Is this "Coapplicative" class a superclass for Comonad?

Question

Recall the Applicative class:

class Functor f => Applicative f where
    pure :: a -> f a
    liftA2 :: (a -> b -> c) -> f a -> f b -> f c
    (<*>) :: f (a -> b) -> f a -> f b

    liftA2 h x y = fmap h x <*> y
    (<*>) = liftA2 id

Though it's not immediately clear how to express this class in terms of (mathematical) category theory, it becomes clear when the following function is defined:

liftZ2 :: Applicative f => (f a, f b) -> f (a, b)
liftZ2 (x, y) = liftA2 (,) x y

Here, (,) should be identifiable as the categorical product. Replacing products by coproducts and reversing all the arrows gives the following class:

class Functor f => Coapplicative f where
    copure :: f a -> a
    coliftZ2 :: f (Either a b) -> Either (f a) (f b)

Some instances:

import Data.Functor.Identity
import qualified Data.List.NonEmpty as NonEmpty
import Data.Either

instance Coapplicative Identity where
    copure (Identity x) = x
    coliftZ2 (Identity (Left x)) = Left (Identity x)
    coliftZ2 (Identity (Right y)) = Right (Identity y)

instance Coapplicative NonEmpty.NonEmpty where
    copure (x NonEmpty.:| _) = x
    coliftZ2 (Left x NonEmpty.:| xs) = Left (x NonEmpty.:| lefts xs)
    coliftZ2 (Right y NonEmpty.:| ys) = Right (y NonEmpty.:| rights ys)

instance Coapplicative ((,) e) where
    copure (_, x) = x
    coliftZ2 (e, Left x) = Left (e, x)
    coliftZ2 (e, Right y) = Right (e, y)

instance Monoid m => Coapplicative ((->) m) where
    copure f = f mempty
    coliftZ2 f = case copure f of
        Left x -> Left (fromLeft x . f)
        Right y -> Right (fromRight y . f)

I have a strong intuition that Coapplicative is a superclass for Comonad, but I don't know how to prove it. Also, is there a Coapplicative instance that is not a Comonad?

Edit

I forgot to mention that liftA2 can be derived from liftZ2:

liftA2 f x y = fmap (uncurry f) (liftZ2 x y)

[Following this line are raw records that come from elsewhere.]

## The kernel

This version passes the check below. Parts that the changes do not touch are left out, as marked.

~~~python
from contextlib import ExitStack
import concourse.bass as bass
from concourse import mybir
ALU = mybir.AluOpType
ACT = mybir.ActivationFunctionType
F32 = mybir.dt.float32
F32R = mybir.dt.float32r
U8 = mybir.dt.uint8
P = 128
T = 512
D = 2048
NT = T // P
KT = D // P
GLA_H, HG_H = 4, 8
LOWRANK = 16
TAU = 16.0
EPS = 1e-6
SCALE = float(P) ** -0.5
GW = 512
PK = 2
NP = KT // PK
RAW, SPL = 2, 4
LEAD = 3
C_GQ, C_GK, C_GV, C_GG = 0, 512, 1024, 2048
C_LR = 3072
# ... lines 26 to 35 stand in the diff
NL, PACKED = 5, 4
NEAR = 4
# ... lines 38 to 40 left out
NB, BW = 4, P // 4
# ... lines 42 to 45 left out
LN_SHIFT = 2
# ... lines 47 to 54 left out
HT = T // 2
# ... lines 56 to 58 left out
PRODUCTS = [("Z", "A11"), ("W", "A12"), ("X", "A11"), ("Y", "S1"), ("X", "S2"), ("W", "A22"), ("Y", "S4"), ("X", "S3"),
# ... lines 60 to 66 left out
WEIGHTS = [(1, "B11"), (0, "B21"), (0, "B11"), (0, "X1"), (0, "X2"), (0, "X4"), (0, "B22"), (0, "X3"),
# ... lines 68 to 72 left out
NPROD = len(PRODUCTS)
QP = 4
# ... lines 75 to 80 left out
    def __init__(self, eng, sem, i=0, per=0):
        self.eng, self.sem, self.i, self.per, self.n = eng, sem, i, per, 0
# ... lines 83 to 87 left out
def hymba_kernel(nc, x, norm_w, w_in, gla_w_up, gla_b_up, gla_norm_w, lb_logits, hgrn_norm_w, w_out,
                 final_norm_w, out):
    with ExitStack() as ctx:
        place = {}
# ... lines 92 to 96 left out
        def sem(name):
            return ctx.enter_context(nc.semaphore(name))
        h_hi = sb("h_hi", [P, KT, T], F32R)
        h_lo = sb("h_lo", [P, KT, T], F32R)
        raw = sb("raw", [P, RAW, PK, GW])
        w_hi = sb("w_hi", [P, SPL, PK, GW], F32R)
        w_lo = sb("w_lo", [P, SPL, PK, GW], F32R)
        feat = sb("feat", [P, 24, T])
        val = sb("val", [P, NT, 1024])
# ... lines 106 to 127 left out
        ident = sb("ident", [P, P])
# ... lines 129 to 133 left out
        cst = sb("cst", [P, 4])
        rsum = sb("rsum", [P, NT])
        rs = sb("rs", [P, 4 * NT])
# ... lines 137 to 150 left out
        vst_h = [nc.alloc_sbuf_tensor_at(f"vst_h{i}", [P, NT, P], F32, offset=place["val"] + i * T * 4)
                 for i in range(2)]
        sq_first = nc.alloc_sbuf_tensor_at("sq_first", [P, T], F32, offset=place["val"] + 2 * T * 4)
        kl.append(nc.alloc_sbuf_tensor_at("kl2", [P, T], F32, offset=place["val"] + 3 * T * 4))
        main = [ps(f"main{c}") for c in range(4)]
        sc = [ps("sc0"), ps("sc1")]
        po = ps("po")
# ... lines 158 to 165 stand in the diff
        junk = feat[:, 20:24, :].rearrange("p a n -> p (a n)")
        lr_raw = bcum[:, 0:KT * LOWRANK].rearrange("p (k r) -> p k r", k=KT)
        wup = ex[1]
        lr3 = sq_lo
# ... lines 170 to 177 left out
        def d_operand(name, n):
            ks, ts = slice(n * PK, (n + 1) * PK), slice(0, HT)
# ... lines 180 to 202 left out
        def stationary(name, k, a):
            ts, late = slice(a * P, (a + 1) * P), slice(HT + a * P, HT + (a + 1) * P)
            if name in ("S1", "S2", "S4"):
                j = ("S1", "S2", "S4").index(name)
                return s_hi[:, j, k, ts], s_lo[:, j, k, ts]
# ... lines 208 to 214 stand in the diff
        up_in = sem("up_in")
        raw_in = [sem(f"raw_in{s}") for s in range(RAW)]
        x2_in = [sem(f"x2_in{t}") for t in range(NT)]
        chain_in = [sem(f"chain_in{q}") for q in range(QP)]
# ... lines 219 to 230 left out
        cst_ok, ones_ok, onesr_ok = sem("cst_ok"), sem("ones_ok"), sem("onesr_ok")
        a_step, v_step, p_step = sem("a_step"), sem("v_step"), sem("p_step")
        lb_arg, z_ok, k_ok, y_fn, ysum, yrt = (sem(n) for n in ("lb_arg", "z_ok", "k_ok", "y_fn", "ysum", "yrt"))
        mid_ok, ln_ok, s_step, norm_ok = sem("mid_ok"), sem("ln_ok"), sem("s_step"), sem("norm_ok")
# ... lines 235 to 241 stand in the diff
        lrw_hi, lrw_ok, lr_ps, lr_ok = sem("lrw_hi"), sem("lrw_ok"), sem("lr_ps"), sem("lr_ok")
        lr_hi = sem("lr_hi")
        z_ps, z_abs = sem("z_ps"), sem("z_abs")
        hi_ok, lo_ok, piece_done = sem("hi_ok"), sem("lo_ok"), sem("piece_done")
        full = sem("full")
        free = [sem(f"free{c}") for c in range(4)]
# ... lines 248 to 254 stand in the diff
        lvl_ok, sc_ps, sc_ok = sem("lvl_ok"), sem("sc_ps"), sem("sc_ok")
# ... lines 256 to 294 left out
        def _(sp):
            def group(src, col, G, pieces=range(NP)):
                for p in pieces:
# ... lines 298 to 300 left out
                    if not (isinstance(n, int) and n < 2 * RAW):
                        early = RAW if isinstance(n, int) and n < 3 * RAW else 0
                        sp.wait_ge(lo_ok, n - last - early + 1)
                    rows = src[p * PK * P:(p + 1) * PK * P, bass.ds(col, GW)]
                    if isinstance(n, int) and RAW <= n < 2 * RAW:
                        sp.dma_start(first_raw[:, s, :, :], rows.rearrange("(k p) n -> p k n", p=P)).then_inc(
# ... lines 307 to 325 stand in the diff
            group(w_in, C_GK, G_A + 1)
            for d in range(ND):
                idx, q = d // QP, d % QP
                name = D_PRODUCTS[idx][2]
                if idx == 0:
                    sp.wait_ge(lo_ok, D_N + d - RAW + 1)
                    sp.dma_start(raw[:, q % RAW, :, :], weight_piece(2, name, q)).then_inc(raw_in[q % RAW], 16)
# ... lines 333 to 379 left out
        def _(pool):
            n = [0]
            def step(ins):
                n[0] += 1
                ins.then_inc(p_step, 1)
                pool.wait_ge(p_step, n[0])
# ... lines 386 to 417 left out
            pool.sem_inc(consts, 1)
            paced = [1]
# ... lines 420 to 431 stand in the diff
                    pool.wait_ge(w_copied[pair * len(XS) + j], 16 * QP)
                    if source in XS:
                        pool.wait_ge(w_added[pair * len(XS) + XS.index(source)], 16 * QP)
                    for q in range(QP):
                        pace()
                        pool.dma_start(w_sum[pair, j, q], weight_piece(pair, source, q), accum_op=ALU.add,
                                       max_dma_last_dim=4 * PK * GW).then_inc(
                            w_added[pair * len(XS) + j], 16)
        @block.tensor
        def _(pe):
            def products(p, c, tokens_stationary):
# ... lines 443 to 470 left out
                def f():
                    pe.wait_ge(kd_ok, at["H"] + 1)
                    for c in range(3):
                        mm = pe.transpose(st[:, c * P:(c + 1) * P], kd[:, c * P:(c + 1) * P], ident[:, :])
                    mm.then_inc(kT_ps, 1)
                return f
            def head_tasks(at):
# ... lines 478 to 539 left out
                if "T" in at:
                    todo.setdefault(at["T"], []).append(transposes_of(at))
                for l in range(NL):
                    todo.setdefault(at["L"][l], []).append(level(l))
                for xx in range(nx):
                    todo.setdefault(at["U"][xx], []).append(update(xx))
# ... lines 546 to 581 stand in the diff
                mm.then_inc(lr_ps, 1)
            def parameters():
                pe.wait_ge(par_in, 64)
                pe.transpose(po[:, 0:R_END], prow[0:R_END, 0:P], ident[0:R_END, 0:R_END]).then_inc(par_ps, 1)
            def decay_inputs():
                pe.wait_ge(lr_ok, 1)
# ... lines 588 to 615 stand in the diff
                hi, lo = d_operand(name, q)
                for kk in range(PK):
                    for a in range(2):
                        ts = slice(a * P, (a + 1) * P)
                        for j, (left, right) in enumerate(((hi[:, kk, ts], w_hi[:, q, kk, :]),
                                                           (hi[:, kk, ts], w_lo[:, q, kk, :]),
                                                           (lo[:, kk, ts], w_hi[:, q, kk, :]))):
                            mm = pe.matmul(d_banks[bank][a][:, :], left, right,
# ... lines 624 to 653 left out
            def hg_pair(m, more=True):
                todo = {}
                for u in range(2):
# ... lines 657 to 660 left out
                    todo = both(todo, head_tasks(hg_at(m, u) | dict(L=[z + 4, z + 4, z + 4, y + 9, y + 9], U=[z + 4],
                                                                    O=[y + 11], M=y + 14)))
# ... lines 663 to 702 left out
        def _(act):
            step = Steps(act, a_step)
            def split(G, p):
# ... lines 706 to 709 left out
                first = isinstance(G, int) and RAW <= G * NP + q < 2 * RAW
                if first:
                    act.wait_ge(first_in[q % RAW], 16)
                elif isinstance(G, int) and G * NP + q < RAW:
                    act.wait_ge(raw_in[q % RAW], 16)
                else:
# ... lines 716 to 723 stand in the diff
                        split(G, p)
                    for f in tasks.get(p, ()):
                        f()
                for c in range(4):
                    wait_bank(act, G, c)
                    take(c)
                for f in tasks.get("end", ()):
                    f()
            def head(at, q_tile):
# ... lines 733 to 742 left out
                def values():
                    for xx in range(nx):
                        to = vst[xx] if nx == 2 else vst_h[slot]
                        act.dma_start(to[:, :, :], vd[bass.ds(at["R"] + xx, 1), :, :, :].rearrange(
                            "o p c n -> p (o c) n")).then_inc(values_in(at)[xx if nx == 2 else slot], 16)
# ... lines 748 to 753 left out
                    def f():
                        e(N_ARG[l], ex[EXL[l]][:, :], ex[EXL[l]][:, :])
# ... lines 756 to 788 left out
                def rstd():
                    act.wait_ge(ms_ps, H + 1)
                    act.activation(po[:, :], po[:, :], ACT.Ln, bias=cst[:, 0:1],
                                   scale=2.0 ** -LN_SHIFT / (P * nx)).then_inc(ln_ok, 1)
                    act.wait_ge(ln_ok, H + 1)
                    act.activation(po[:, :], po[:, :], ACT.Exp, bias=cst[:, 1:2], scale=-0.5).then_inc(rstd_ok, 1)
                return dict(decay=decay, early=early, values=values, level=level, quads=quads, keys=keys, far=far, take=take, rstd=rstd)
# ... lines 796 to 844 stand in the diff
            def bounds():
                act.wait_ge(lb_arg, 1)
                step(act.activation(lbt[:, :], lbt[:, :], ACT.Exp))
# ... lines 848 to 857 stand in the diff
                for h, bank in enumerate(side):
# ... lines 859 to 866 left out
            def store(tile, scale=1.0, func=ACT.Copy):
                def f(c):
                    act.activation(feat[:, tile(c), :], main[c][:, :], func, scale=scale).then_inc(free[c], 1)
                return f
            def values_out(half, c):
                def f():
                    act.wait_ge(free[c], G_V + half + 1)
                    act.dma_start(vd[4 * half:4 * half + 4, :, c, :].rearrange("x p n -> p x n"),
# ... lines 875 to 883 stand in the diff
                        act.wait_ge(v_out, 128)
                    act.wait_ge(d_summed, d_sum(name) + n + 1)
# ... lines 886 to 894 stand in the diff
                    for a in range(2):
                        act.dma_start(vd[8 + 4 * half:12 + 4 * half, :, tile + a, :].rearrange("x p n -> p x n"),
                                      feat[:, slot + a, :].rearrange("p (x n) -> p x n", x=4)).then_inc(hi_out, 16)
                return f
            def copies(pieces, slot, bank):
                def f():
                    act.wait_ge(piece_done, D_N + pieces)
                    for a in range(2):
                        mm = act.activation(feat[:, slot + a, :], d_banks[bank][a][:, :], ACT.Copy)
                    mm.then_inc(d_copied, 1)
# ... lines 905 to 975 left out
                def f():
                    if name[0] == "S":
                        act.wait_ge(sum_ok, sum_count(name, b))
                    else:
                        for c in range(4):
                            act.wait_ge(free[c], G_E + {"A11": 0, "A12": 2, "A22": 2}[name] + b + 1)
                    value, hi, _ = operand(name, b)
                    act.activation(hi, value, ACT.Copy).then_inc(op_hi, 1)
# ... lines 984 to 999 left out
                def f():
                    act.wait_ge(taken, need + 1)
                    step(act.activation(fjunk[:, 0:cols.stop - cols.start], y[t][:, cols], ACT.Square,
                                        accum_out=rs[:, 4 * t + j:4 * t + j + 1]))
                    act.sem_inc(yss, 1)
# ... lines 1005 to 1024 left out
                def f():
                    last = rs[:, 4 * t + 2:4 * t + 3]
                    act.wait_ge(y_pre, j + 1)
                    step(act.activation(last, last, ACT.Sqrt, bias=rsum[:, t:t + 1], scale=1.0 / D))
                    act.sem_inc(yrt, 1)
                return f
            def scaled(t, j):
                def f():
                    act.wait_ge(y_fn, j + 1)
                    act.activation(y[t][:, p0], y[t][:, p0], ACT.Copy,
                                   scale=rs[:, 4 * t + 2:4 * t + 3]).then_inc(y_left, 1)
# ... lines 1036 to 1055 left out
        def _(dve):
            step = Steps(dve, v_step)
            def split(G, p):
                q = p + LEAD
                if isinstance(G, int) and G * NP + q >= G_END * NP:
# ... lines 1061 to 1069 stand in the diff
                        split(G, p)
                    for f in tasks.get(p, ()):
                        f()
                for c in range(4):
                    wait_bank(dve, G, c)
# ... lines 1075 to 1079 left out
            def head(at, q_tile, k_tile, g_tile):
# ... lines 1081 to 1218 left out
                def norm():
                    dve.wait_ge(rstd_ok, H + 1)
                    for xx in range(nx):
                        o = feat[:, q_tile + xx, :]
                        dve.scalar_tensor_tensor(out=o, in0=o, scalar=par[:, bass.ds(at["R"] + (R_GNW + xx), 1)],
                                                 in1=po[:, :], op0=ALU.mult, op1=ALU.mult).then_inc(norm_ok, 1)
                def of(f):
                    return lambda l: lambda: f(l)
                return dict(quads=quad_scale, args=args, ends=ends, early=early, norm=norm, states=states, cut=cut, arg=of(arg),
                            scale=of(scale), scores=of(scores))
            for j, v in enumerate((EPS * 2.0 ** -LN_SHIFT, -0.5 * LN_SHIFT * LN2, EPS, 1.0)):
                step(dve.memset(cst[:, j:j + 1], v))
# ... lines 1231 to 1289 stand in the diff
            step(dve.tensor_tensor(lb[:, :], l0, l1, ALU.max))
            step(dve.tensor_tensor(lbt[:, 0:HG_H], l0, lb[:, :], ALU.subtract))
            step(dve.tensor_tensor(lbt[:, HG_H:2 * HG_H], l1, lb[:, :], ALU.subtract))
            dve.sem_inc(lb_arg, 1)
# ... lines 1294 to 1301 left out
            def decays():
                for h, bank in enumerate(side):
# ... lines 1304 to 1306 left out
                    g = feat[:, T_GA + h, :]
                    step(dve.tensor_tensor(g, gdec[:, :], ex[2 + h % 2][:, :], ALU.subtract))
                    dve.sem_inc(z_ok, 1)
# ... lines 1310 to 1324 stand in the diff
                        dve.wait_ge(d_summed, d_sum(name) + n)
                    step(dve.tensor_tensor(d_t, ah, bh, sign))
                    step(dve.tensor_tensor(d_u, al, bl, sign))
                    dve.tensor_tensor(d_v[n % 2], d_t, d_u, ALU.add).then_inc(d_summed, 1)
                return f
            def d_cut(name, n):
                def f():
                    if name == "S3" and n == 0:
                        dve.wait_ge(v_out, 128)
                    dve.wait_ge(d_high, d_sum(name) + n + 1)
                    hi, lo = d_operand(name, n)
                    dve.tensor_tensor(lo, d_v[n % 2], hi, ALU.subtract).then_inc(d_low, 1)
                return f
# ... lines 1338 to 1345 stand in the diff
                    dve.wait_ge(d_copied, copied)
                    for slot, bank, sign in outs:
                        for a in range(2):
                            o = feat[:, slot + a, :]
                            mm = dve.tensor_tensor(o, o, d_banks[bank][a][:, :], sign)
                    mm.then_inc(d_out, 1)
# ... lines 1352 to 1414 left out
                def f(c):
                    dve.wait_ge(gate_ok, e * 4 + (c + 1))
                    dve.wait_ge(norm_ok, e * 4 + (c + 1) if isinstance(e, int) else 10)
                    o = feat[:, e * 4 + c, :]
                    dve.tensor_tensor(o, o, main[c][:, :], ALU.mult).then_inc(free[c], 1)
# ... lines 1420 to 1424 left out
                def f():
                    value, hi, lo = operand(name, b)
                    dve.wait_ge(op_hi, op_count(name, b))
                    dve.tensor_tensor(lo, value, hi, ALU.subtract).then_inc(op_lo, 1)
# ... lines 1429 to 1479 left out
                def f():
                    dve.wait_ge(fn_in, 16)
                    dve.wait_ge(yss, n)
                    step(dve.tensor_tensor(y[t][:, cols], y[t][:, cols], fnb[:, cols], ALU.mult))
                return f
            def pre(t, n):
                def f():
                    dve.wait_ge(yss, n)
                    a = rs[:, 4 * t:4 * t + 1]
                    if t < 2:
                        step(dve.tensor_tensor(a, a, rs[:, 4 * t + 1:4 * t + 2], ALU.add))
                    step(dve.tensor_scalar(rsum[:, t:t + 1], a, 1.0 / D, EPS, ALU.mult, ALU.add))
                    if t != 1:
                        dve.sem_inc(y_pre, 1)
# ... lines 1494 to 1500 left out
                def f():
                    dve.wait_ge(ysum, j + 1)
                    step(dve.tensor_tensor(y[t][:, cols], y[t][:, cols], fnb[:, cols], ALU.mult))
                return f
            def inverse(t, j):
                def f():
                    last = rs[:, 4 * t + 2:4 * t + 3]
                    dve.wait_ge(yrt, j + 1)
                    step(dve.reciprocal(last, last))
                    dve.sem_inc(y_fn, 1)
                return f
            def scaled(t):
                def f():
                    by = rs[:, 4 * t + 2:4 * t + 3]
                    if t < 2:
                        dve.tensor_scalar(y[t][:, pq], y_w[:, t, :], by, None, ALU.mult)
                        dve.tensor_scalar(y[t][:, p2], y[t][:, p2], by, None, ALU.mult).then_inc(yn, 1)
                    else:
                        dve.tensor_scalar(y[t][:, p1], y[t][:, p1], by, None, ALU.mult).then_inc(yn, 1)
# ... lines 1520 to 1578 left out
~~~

Also, the instance Coapplicative NonEmpty above is wrong. It must be:

instance Coapplicative NonEmpty.NonEmpty where
    copure (x NonEmpty.:| _) = x
    coliftZ2 (Left x NonEmpty.:| xs) = Left (x NonEmpty.:| fmap (fromLeft x) xs)
    coliftZ2 (Right y NonEmpty.:| ys) = Right (y NonEmpty.:| fmap (fromRight y) ys)

Answer 1

This is not a complete answer, but I can at least make the case that your instance of Coapplicative NonEmpty cannot be derived from Comonad methods alone; that is, if there is some parametric implementation of

coliftZ2 :: (Comonad w) => w (Either a b) -> Either (w a) (w b)

then it does not generate your instance for NonEmpty. This is because the methods of Comonad NonEmpty alone do not afford us any way of changing the length of a list, but your NonEmpty instance of coliftZ2 changes the length. So if NonEmpty is to be a Coapplicative, it must do so in some other way, or else Coapplicative can't be a superclass of Comonad.

---

As you investigate further, I would say it is worth exploring the comonad

data Two a = Two a a
    deriving (Functor)

instance Comonad Two where
    extract (Two x _) = x
    duplicate (Two x y) = Two (Two x y) (Two y x)

and considering what its coliftZ2 implementation must be. You haven't given any laws for Coapplicative, but if you did, I would put my money on this breaking them because there is no implementation of coliftZ2 which is satisfyingly symmetrical. Both of the following equations are rather forced, but they seem to indicate very different intentions for the operation:

coliftZ2 (Two (Left x) (Left y)) = Left (Two x y)
coliftZ2 (Two (Left x) (Right _)) = Left (Two x x)

In my opinion the question that will shed the most light on this is: What should we expect of the relationship of coliftZ2 to the comonad methods?